Atito et al. [36] trained a ViT model on denoising of images where the noise is applied at pixel level. More recently, Bao et al. [24] introduced the Masked Image Modeling loss in computer vision, where image patches are masked, and the goal is to predict the discretized label of the missing patches corresponding to their visual words as defined by a pre-trained discrete VAE [37].

Instance discrimination

is a set of self-supervised techniques which consider that each image corresponds to its own class [38, 39]. A set of data augmentations (or transformations) is then applied to each image to generate multiple examples for each class. The global image representations are trained in a contrastive framework, typically using the InfoNCE loss [40], to have high similarity for instances transformed from the same source image and low similarity with all other images. As the performance of these methods depends on the number of negatives, it either requires large batches or memory banks to work well [40, 16, 19]. It was later shown that when using a momentum encoder [16]
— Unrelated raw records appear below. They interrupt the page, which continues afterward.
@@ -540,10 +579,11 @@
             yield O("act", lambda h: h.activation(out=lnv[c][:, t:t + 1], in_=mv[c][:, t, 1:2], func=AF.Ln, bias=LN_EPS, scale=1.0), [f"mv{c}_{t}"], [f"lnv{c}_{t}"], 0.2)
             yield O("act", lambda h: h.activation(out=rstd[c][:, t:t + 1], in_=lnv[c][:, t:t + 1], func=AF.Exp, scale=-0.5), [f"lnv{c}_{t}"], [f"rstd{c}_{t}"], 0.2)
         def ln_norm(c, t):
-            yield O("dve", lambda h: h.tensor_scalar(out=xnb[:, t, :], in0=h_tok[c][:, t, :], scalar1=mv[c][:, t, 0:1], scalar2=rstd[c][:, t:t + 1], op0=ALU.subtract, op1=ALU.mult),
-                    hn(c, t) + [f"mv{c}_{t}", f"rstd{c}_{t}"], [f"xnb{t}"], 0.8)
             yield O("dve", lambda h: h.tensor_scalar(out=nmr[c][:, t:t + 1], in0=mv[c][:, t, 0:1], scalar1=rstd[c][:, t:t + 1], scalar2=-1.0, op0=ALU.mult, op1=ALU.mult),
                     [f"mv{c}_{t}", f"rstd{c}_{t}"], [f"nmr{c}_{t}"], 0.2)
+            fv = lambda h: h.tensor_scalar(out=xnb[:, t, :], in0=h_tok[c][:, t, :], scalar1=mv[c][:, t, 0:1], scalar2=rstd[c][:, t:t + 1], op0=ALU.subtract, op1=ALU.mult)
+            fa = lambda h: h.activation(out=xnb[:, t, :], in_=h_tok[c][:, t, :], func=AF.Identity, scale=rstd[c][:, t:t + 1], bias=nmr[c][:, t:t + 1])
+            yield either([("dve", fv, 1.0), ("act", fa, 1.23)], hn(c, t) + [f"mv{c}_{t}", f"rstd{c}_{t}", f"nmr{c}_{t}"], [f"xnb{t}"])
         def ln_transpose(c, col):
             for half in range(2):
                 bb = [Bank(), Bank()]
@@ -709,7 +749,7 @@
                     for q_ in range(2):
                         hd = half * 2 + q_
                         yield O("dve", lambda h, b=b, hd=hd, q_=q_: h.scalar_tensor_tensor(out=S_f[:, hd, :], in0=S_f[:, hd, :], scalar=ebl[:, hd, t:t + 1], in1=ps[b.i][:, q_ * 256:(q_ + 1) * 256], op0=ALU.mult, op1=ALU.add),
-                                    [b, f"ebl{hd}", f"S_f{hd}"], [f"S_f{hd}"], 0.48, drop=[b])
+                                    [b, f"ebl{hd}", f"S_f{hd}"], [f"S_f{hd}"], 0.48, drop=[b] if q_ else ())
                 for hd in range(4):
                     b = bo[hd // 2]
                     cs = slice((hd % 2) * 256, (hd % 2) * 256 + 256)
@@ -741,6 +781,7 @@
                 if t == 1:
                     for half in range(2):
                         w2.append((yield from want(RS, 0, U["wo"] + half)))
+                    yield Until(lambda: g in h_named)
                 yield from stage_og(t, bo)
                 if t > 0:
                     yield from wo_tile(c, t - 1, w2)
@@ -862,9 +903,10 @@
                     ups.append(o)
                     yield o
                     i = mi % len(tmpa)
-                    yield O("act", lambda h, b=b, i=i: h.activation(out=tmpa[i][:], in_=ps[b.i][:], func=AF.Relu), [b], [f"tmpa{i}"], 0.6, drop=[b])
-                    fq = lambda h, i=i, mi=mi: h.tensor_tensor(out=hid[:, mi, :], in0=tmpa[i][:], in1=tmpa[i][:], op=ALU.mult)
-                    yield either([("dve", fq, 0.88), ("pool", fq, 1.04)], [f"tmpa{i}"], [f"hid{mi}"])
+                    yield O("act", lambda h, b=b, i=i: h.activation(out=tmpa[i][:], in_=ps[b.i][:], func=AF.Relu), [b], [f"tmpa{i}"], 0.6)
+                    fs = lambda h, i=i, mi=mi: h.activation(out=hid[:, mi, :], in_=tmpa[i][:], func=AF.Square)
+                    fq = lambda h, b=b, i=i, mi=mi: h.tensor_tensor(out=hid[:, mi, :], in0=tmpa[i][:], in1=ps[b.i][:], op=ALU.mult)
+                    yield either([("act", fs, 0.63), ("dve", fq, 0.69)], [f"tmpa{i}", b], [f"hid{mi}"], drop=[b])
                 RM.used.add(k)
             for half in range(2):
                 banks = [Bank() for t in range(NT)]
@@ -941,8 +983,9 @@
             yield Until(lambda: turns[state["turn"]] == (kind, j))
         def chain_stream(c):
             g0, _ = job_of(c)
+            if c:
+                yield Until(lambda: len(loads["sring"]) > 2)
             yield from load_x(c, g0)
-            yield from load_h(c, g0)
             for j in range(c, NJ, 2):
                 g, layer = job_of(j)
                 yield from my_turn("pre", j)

, simpler loss functions that did not directly discriminate against other images could be used 

[20, 18, 41, 42, 43]. Finally, a related line of work is to use clustering techniques to pre-train deep neural networks [44, 45, 46, 47, 48].

Transformer networks

were originally introduced in the context of machine translation, replacing recurrent neural networks by an attention-based mechanism 

[49]. Transformers were later applied to image recognition, by splitting images into patches, embedding these independently, and then processing the obtained representations as a sequence [2]. Initially, only vision transformers pre-trained on very large collections obtained good performance, but smaller models trained on ImageNet with heavy augmentation can also yield competitive tradeoffs [50].

Pre-training data

is an important ingredient of self-supervised learning, and multiple works have studied its impact on the transfer performance of models. While it is possible to learn high quality features from non-curated (eg. YFCC or IG) data using instance discrimination, this usually requires order of magnitude more data than ImageNet [51, 22]. Similarly, one can perform supervised pre-training using weakly supervised data, such as using hashtags as labels, but this strategy also requires large amount of data to work well [52, 53, 2]. On the other hand, it was shown that for many natural language processing tasks, increasing the size of the pre-training dataset did not lead to strong improvement when using denoising autoencoders [33]. Finally, some work studied how much could be learned from a single pre-training image [54] or from synthetic data [55, 56].

3 Analysis

In this section, we study the impact of the pre-training data on the performance of denoising autoencoder, and how they compare to those of joint embedding methods. More precisely, we investigate how the number of images, and their nature, influence the quality of self-supervised models. In this preliminary analysis, we consider the recent method BEiT and SplitMask, our variant as detailed in Section 4, as representatives of denoising autoencoders, and DINO [18] of a joint embedding method, respectively.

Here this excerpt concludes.